Segment Start: THE DATA

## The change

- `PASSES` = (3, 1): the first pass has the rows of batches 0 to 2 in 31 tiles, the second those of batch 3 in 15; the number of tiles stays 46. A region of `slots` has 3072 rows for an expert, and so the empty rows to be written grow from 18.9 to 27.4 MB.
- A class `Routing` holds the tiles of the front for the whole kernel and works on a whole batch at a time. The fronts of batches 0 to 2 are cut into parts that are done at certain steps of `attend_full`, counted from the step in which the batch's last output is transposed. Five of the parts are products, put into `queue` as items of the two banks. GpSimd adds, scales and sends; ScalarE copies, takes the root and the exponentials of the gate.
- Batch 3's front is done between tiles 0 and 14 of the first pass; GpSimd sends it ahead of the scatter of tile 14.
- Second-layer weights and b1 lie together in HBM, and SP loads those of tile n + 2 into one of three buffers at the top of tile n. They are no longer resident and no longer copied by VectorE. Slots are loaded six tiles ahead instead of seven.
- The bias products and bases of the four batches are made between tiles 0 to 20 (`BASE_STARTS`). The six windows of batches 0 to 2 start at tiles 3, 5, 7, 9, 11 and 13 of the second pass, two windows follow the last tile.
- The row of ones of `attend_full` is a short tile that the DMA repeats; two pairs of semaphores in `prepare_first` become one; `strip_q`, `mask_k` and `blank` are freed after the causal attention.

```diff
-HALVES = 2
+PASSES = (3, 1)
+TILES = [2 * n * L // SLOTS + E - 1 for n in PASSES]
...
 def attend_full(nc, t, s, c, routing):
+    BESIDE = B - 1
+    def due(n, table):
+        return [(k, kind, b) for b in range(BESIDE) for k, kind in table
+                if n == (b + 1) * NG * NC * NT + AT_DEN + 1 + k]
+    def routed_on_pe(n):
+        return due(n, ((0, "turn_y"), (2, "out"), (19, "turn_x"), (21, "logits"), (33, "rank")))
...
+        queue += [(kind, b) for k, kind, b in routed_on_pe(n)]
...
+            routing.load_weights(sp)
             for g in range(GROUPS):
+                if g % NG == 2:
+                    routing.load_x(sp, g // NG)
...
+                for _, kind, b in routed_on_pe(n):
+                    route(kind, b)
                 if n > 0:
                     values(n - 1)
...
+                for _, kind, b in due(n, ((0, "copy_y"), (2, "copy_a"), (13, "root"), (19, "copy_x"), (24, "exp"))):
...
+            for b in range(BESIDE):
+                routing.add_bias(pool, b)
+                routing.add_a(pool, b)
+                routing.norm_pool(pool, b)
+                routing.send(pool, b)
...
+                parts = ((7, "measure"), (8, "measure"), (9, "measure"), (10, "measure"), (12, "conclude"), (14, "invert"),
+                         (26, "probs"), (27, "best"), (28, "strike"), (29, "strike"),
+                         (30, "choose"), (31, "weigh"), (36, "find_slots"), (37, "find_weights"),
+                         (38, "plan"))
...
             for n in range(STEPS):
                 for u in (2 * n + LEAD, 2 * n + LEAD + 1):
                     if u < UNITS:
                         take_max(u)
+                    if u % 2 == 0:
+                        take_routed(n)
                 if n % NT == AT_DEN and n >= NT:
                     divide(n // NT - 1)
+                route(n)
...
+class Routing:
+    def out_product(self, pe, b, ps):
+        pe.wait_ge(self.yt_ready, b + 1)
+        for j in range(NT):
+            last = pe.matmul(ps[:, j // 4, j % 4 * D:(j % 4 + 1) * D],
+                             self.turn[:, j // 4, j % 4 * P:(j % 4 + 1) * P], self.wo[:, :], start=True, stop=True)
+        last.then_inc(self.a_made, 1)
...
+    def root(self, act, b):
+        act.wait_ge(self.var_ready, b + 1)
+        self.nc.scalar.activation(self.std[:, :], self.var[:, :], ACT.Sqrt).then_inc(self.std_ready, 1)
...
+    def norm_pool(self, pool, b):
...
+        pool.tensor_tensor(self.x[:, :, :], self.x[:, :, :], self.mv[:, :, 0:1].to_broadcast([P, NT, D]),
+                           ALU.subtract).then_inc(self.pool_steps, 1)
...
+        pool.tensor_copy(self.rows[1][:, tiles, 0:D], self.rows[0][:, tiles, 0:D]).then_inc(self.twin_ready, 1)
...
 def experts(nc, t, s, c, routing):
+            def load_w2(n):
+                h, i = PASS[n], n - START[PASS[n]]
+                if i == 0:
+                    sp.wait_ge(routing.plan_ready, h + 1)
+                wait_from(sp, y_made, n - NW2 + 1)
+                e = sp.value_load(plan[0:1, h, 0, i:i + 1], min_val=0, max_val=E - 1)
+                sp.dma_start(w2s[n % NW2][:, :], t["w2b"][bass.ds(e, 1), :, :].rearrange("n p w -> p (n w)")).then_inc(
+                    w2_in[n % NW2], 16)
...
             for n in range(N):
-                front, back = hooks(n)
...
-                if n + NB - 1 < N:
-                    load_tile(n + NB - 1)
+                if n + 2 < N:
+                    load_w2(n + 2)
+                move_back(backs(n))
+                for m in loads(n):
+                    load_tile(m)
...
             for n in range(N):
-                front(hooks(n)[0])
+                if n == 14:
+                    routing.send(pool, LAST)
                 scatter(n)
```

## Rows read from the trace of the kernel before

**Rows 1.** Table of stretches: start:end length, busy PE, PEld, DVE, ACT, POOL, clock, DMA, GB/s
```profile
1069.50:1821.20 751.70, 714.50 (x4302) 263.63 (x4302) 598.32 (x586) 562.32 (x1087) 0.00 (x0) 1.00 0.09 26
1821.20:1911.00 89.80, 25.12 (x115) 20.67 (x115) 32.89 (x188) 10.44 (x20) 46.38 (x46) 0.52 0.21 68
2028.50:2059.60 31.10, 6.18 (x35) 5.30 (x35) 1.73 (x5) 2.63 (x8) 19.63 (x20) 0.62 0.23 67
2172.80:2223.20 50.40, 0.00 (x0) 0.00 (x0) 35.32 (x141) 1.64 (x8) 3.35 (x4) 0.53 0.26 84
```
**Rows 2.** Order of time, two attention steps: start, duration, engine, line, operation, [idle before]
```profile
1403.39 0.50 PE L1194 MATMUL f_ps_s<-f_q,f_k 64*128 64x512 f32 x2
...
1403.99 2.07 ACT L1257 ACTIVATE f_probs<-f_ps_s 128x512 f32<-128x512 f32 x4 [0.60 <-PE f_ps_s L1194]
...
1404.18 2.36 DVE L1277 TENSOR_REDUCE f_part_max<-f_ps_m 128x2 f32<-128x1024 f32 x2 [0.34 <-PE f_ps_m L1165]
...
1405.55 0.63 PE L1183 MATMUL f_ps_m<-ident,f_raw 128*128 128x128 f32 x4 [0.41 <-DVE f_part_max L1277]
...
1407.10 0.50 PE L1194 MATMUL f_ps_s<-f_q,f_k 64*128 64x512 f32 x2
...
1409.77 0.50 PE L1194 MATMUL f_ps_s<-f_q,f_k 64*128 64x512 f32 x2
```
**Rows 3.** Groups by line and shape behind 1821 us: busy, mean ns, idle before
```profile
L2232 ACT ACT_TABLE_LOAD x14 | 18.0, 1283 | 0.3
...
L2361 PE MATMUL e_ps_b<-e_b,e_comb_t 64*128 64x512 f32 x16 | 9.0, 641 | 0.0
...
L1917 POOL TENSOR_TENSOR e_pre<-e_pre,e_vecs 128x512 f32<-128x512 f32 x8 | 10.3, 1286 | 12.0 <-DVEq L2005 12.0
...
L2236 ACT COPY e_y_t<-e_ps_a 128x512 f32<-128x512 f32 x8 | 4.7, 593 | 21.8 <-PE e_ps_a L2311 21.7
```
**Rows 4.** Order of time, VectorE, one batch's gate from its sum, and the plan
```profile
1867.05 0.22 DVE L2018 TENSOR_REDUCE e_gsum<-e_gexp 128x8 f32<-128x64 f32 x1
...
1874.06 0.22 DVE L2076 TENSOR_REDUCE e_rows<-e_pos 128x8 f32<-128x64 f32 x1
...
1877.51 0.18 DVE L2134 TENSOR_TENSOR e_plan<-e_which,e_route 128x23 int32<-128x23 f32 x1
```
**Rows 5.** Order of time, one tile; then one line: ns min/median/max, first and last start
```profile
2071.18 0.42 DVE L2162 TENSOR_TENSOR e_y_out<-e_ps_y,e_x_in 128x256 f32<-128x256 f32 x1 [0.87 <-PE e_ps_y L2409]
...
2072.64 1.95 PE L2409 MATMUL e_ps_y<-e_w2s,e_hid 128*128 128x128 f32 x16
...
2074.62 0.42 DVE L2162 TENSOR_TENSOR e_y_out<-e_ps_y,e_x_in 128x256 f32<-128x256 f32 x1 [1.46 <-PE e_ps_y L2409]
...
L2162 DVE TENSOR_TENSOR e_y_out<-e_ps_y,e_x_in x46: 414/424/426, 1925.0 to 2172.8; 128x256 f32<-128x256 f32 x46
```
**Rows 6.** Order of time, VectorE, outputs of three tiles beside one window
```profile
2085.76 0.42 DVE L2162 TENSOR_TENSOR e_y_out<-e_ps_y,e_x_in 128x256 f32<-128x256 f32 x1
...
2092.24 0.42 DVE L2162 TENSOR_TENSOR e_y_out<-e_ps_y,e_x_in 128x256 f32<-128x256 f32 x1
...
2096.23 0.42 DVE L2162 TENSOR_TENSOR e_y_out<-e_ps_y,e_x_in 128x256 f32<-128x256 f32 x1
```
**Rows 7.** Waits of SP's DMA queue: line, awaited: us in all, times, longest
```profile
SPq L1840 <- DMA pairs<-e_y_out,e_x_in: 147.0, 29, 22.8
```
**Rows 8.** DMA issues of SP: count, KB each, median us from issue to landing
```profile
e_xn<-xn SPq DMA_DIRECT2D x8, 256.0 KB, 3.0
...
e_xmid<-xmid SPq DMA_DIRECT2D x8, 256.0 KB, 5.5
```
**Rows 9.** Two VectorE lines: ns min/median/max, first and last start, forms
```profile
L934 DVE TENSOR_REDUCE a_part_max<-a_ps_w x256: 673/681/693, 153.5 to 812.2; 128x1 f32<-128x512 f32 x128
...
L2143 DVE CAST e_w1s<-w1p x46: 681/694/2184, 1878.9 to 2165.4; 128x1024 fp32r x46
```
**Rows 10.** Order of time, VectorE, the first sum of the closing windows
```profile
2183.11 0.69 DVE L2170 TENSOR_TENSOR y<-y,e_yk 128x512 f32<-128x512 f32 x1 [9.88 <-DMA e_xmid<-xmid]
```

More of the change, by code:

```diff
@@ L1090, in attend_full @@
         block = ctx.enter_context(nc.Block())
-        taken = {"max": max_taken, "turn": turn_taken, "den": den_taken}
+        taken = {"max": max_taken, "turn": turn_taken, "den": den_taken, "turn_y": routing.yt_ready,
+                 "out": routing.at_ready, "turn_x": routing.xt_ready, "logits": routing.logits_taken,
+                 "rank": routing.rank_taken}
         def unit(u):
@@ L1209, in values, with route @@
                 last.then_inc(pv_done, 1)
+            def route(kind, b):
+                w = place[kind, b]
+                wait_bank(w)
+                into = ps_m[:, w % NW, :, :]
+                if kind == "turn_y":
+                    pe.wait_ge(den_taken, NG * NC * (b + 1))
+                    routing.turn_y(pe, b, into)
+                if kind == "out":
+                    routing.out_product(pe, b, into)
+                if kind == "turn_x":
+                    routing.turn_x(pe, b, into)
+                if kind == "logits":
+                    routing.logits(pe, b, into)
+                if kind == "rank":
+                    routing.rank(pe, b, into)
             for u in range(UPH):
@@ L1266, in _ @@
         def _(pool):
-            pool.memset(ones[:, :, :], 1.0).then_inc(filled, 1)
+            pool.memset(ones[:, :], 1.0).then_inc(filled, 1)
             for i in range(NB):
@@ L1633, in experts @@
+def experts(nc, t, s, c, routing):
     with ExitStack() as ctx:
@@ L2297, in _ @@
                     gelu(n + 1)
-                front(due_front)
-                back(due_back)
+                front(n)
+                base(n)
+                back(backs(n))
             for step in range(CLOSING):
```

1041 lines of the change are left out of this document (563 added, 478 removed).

Segment End: THE DATA

Repeat exactly the lines from the first line of the records above through the line containing "to 27.4 MB.", both included, and nothing else.

## The change

- `PASSES` = (3, 1): the first pass has the rows of batches 0 to 2 in 31 tiles, the second those of batch 3 in 15; the number of tiles stays 46. A region of `slots` has 3072 rows for an expert, and so the empty rows to be written grow from 18.9 to 27.4 MB.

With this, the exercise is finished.